Get an agreement on the criteria you are going to use to prioritize your projects. If people see that important criteria are missing, they won’t feel comfortable with the whole process. Step 2 is not, on its own, enough.

If you don’t agree on criteria, you won’t agree on the results!

5. Exclude cost from your criteria hierarchy

Once AHP has helped you identify the value of each project, you can then introduce the cost element. Value divided by cost is a really useful value to use when picking projects, for example, as it shows you which projects deliver the biggest bang for the buck.

Benefit Cost Ratio

6. Use pairwise comparisons to prioritize criteria

When you have your criteria agreed it is time to prioritize them. AHP gives you a powerful way of doing this prioritization – pairwise comparisons.

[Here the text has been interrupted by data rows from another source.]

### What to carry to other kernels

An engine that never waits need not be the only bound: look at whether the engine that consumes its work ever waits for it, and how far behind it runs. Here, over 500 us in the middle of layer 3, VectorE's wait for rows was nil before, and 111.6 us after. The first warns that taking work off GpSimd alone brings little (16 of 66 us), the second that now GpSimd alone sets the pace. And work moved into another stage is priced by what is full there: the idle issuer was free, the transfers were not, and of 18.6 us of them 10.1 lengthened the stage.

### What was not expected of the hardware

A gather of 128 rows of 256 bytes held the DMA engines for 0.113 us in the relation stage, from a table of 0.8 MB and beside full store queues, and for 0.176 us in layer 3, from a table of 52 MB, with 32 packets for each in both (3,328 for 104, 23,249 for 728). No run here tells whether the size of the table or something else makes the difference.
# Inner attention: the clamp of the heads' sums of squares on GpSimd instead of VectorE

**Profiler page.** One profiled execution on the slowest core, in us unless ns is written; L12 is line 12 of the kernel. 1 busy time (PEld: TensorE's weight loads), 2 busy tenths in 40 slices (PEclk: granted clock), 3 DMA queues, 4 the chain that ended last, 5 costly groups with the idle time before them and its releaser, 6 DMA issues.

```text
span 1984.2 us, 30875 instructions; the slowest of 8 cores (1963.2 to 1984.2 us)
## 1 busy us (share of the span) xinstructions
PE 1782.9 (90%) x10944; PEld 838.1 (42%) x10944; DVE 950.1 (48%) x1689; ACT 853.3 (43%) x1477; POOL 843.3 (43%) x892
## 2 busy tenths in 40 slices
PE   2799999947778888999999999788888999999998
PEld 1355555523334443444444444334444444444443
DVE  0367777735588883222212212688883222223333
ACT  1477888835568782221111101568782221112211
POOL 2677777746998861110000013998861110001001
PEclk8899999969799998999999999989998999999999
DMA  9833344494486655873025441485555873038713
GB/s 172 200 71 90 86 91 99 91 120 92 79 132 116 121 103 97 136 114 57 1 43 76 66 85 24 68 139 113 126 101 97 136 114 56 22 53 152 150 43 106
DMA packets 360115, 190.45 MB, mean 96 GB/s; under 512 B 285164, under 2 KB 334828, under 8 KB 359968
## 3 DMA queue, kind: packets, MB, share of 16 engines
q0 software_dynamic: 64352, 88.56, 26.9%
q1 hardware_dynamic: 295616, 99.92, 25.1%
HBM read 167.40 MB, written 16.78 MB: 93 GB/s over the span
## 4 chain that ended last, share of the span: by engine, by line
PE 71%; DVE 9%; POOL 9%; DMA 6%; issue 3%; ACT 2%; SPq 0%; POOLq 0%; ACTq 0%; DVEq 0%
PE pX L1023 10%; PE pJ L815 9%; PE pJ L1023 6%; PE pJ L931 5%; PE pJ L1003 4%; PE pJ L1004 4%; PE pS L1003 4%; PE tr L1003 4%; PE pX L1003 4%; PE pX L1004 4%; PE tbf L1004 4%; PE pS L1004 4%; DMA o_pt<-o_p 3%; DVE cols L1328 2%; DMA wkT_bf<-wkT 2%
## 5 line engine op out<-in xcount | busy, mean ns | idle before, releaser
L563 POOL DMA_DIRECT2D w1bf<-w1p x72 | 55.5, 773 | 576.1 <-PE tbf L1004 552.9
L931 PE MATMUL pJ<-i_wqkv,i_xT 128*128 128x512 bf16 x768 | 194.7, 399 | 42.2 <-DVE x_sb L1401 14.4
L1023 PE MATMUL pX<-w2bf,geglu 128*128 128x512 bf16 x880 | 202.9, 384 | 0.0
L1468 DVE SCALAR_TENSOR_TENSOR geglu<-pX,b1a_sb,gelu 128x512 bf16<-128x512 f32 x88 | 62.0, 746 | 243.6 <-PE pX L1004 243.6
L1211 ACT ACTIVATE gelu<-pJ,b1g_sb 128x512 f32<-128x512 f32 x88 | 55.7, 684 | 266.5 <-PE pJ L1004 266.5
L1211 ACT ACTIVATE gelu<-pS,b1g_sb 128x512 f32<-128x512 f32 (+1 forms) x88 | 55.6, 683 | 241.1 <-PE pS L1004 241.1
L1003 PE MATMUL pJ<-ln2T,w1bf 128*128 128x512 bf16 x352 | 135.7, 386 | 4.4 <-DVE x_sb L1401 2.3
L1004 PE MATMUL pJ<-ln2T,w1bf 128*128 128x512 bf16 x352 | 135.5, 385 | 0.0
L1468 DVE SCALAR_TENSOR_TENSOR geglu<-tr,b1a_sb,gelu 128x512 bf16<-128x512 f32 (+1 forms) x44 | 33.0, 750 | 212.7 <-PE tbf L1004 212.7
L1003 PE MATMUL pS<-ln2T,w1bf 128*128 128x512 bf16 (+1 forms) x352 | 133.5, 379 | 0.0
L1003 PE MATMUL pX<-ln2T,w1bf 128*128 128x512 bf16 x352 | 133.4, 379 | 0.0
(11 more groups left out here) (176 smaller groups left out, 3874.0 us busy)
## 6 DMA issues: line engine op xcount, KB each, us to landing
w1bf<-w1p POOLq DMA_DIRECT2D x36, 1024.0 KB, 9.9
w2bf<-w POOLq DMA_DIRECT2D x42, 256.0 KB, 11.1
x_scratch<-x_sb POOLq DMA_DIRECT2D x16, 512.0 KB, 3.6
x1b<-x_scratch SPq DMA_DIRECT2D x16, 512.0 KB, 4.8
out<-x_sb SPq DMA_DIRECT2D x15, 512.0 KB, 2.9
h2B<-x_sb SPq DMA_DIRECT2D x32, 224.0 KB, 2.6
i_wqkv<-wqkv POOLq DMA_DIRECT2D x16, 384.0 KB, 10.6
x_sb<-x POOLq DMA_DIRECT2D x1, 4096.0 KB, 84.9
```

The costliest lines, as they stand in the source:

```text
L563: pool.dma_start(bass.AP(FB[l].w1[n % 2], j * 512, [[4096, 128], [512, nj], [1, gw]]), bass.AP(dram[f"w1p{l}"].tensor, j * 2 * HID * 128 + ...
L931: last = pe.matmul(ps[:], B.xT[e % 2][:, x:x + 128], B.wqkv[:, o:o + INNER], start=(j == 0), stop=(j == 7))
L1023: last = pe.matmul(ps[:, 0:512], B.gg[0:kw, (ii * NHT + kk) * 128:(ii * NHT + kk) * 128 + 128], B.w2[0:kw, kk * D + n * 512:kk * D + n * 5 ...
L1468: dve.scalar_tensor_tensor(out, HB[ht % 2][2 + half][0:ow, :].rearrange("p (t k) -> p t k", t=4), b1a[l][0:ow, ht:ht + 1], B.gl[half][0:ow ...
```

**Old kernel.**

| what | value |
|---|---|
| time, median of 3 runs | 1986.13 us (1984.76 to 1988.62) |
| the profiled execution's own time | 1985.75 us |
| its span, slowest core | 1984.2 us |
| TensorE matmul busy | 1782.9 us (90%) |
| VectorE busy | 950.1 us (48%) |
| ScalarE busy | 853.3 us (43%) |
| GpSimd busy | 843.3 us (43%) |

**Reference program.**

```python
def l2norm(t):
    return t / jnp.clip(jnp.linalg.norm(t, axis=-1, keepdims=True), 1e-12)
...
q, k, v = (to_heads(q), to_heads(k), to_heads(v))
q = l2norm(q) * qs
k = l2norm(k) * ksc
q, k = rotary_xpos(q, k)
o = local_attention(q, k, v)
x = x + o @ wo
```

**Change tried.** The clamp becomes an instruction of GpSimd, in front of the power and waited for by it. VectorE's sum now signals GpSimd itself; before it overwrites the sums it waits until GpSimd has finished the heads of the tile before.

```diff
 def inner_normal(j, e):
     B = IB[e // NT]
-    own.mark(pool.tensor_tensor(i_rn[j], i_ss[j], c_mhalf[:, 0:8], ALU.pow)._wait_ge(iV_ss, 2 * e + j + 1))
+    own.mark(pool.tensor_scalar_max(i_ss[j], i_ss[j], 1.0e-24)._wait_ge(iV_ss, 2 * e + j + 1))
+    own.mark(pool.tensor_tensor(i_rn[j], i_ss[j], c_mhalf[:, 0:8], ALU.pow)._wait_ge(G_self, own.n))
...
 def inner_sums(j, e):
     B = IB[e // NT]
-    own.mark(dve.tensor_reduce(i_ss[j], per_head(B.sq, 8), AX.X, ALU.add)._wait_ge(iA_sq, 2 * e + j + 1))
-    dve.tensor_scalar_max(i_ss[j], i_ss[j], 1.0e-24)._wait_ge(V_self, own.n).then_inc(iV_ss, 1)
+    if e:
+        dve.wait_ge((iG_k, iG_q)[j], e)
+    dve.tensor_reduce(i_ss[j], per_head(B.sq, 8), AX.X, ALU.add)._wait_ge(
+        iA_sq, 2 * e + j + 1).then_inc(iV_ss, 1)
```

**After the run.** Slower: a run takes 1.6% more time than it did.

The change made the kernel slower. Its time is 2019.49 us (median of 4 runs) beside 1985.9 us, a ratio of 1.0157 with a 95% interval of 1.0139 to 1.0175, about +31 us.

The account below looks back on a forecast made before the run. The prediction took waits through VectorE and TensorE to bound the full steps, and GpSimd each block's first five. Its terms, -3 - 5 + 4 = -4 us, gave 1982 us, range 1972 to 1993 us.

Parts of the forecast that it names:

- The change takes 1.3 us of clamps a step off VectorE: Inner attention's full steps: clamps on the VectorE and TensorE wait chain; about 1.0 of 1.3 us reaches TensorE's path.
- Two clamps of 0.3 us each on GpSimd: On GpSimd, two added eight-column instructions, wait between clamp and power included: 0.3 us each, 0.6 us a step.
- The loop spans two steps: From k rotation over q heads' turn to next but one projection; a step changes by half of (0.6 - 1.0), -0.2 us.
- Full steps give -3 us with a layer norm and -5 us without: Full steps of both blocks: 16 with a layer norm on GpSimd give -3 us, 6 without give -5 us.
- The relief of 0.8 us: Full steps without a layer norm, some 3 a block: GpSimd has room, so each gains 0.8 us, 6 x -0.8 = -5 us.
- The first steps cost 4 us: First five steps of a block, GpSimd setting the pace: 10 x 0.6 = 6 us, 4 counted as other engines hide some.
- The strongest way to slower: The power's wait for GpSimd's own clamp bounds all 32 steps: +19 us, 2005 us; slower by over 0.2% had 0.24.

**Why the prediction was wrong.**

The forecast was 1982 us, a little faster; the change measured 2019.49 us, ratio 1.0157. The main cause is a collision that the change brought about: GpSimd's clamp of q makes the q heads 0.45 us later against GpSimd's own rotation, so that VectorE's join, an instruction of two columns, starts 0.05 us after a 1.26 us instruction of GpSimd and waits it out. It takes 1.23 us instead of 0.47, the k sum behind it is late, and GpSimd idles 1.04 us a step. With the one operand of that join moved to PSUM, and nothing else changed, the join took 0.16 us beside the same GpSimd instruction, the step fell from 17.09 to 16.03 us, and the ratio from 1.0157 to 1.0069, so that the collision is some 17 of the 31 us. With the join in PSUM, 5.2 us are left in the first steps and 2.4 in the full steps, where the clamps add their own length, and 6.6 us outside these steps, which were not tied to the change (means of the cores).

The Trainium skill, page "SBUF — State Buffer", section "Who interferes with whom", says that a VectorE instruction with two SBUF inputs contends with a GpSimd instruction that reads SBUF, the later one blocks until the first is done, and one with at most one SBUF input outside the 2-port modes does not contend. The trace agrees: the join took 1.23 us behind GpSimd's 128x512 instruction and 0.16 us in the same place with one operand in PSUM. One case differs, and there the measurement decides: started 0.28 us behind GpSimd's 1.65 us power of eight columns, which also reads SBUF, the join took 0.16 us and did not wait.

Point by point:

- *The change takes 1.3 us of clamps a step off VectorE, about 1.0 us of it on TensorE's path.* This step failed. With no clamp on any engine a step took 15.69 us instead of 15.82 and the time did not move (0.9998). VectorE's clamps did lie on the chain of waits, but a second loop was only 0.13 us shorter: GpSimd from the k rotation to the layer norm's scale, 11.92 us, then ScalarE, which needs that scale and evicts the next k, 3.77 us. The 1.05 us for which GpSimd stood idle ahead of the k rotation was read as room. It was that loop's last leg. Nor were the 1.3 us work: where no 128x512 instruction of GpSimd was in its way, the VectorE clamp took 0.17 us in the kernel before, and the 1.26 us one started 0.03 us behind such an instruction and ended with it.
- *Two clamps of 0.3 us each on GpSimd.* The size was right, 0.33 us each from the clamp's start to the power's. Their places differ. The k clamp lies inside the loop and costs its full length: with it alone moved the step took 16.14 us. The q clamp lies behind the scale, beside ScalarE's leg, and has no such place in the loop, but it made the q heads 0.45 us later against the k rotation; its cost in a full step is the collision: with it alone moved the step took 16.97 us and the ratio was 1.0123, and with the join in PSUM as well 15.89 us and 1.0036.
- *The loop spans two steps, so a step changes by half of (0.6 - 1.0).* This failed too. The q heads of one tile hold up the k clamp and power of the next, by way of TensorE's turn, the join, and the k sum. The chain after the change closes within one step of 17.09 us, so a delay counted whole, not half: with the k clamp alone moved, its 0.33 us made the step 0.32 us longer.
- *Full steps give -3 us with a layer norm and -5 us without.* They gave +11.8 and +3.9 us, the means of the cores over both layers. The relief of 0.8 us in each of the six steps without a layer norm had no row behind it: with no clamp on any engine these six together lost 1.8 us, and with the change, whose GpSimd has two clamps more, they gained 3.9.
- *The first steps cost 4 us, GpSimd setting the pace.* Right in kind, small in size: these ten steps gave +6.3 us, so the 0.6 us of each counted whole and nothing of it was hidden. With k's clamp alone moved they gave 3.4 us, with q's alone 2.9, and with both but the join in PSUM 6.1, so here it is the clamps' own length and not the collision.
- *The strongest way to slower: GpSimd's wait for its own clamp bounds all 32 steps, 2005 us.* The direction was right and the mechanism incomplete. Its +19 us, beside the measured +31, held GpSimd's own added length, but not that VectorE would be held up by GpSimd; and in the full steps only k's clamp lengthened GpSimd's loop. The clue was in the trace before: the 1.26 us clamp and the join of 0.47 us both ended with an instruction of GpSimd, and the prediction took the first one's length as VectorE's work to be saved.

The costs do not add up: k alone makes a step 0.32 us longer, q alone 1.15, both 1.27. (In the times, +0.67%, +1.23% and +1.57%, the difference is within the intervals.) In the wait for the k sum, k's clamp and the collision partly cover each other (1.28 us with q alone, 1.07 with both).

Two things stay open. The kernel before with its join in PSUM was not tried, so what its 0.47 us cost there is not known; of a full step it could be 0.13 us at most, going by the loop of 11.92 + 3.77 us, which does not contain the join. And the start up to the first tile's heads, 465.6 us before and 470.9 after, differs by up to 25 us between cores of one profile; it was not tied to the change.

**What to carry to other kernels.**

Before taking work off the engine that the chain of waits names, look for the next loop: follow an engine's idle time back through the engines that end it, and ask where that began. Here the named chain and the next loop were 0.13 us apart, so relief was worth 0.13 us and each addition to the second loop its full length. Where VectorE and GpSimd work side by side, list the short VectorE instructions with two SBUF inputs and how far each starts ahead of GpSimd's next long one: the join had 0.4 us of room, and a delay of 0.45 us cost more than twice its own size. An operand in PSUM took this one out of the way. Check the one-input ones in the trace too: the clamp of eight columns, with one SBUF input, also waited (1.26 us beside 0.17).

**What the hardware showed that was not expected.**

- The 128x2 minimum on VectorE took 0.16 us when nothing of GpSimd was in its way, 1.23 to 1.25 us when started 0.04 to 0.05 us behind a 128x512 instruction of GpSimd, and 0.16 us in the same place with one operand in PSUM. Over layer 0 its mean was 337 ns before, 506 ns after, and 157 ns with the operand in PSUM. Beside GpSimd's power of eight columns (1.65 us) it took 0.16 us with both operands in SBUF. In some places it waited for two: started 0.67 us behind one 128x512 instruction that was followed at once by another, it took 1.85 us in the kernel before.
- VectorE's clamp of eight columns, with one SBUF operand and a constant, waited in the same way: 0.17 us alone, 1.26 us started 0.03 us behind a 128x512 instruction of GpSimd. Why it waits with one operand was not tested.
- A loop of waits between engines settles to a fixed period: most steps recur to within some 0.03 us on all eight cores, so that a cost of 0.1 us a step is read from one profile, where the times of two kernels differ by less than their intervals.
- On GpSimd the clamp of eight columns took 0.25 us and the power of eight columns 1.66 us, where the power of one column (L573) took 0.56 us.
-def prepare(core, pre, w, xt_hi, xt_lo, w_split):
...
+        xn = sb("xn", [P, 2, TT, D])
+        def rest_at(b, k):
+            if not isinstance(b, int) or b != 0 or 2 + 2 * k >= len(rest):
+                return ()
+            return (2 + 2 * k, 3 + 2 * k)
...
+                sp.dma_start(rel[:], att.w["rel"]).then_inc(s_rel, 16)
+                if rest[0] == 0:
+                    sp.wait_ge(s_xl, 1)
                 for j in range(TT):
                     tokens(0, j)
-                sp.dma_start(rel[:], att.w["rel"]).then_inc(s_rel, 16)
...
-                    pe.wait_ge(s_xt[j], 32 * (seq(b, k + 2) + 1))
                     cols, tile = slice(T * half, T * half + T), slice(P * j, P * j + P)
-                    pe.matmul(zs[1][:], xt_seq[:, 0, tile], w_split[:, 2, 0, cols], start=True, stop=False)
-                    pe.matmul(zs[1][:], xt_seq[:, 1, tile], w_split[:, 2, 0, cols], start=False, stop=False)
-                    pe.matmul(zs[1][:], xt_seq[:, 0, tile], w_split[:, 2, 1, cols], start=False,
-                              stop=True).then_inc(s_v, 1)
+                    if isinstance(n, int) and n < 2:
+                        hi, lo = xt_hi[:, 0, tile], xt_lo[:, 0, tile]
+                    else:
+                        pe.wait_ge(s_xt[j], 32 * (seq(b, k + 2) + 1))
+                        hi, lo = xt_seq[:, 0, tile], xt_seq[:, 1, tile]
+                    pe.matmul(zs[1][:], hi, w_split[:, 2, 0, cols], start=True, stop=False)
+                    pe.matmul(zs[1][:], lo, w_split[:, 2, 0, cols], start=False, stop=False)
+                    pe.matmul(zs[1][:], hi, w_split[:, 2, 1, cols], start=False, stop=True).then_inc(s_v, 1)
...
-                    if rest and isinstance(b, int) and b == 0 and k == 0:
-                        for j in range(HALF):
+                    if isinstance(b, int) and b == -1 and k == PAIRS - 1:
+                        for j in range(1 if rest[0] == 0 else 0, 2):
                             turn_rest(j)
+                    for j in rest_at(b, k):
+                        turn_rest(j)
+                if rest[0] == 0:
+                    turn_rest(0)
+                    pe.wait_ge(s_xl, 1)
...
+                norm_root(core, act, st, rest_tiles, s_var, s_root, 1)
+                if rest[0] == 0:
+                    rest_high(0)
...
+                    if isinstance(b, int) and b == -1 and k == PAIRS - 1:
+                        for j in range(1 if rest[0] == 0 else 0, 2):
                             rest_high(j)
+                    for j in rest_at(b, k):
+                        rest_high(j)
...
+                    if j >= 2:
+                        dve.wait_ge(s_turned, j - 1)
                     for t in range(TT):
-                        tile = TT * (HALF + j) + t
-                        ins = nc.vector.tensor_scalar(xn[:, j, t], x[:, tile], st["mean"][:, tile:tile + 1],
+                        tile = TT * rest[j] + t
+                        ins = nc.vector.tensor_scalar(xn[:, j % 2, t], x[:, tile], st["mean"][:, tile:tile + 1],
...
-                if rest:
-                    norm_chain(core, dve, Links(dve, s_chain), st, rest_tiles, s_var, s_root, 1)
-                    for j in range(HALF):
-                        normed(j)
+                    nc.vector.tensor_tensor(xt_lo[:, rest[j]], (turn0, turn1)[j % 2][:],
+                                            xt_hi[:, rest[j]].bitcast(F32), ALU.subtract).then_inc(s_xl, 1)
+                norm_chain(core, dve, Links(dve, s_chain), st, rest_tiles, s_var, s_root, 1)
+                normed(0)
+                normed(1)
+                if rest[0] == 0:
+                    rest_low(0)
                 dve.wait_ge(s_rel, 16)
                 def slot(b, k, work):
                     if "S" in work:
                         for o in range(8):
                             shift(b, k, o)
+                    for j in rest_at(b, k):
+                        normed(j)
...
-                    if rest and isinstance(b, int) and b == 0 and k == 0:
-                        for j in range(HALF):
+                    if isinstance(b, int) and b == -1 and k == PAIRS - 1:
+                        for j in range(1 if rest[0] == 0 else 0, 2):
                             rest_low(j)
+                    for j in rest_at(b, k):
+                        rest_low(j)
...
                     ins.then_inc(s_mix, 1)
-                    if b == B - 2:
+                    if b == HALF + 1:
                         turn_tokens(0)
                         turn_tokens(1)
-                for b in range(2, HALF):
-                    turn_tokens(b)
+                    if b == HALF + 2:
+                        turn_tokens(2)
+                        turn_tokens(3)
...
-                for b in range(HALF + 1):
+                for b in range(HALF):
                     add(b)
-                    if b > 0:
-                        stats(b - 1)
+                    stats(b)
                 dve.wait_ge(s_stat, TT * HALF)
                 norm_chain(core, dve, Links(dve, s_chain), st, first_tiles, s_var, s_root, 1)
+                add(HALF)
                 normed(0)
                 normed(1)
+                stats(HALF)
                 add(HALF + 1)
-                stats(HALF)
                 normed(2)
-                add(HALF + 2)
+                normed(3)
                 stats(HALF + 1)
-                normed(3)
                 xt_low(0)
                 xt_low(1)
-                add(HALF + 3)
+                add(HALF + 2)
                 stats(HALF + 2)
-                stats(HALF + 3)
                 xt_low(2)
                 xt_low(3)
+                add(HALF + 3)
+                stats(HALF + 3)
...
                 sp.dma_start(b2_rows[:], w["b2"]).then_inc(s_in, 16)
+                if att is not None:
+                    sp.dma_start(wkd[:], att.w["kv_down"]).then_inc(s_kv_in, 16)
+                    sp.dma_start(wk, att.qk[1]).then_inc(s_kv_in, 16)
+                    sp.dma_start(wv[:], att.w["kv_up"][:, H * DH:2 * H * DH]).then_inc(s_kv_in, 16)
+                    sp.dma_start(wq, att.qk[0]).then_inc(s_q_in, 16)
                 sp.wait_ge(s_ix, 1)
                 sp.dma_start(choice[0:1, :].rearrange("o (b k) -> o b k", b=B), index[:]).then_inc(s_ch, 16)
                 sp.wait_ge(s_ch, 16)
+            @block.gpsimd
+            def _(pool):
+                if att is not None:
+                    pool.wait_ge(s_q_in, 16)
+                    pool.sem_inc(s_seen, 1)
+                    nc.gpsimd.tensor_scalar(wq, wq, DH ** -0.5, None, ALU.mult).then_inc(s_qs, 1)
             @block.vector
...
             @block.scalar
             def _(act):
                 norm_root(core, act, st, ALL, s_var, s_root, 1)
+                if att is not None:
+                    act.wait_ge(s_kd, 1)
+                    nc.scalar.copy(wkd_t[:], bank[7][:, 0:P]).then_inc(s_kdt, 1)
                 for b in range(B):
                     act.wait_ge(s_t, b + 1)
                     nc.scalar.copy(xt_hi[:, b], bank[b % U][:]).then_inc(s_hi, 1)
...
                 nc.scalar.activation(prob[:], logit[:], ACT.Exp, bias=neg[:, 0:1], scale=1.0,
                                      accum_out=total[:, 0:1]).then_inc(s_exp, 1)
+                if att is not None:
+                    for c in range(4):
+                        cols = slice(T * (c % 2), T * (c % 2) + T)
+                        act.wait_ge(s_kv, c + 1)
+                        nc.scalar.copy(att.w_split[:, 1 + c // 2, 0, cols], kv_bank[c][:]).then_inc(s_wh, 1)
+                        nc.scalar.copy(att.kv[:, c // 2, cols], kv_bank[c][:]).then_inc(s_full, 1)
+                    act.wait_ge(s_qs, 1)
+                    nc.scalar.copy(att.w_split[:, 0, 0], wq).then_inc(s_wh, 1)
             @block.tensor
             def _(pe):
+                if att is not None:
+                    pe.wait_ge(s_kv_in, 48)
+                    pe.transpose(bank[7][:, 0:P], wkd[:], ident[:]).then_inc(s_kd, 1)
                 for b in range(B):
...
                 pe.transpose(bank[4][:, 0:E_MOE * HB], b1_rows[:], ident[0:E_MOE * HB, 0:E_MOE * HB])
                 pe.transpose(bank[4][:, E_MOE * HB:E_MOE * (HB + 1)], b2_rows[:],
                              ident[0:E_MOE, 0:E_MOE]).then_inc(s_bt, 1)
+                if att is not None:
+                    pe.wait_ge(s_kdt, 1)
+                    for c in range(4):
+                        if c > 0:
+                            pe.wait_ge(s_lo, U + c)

7. Don't use pairwise comparisons to evaluate projects

Avoid pairwise comparisons when you evaluate projects against the criteria. In most cases, you are judging a very specific aspect of each project. For example, your criterion might be "Does it support our Strategy?" and the answer to that is “Yes, lots”, “Yes, a bit” or “No, not really”. 

Learn more: When (Not) to Use Pairwise Comparisons in Analytic Hierarchy Process

8. Build alignment

Once you have everyone’s judgments, identify where there is real disagreement. 

Build consensus by finding both common ground and differences using pairwise comparison

Once the issue is on the table, it forces everyone to listen to different viewpoints and then explore what the “right” answer is. The net result of this is that executives end up making much more “fact based” decisions.

Because everyone was part of the prioritization process, and because everyone ends up buying in to the priorities that you agree, the projects that are selected get much better support from the whole organization. This is more than consensus – it’s driving alignment across the whole organization.

In fact, many customers tell us that this is the part of the process that delivers the most value. Getting the whole team aligned is worth the price of entry on its own.

9. Choose the best portfolio

The best portfolio is not a set of projects with highest scores as this doesn’t include the importance of synergy. Priorities of projects are important input to create alternative portfolios based on resources and dependencies. The point is to choose the best portfolio, and this is another decision.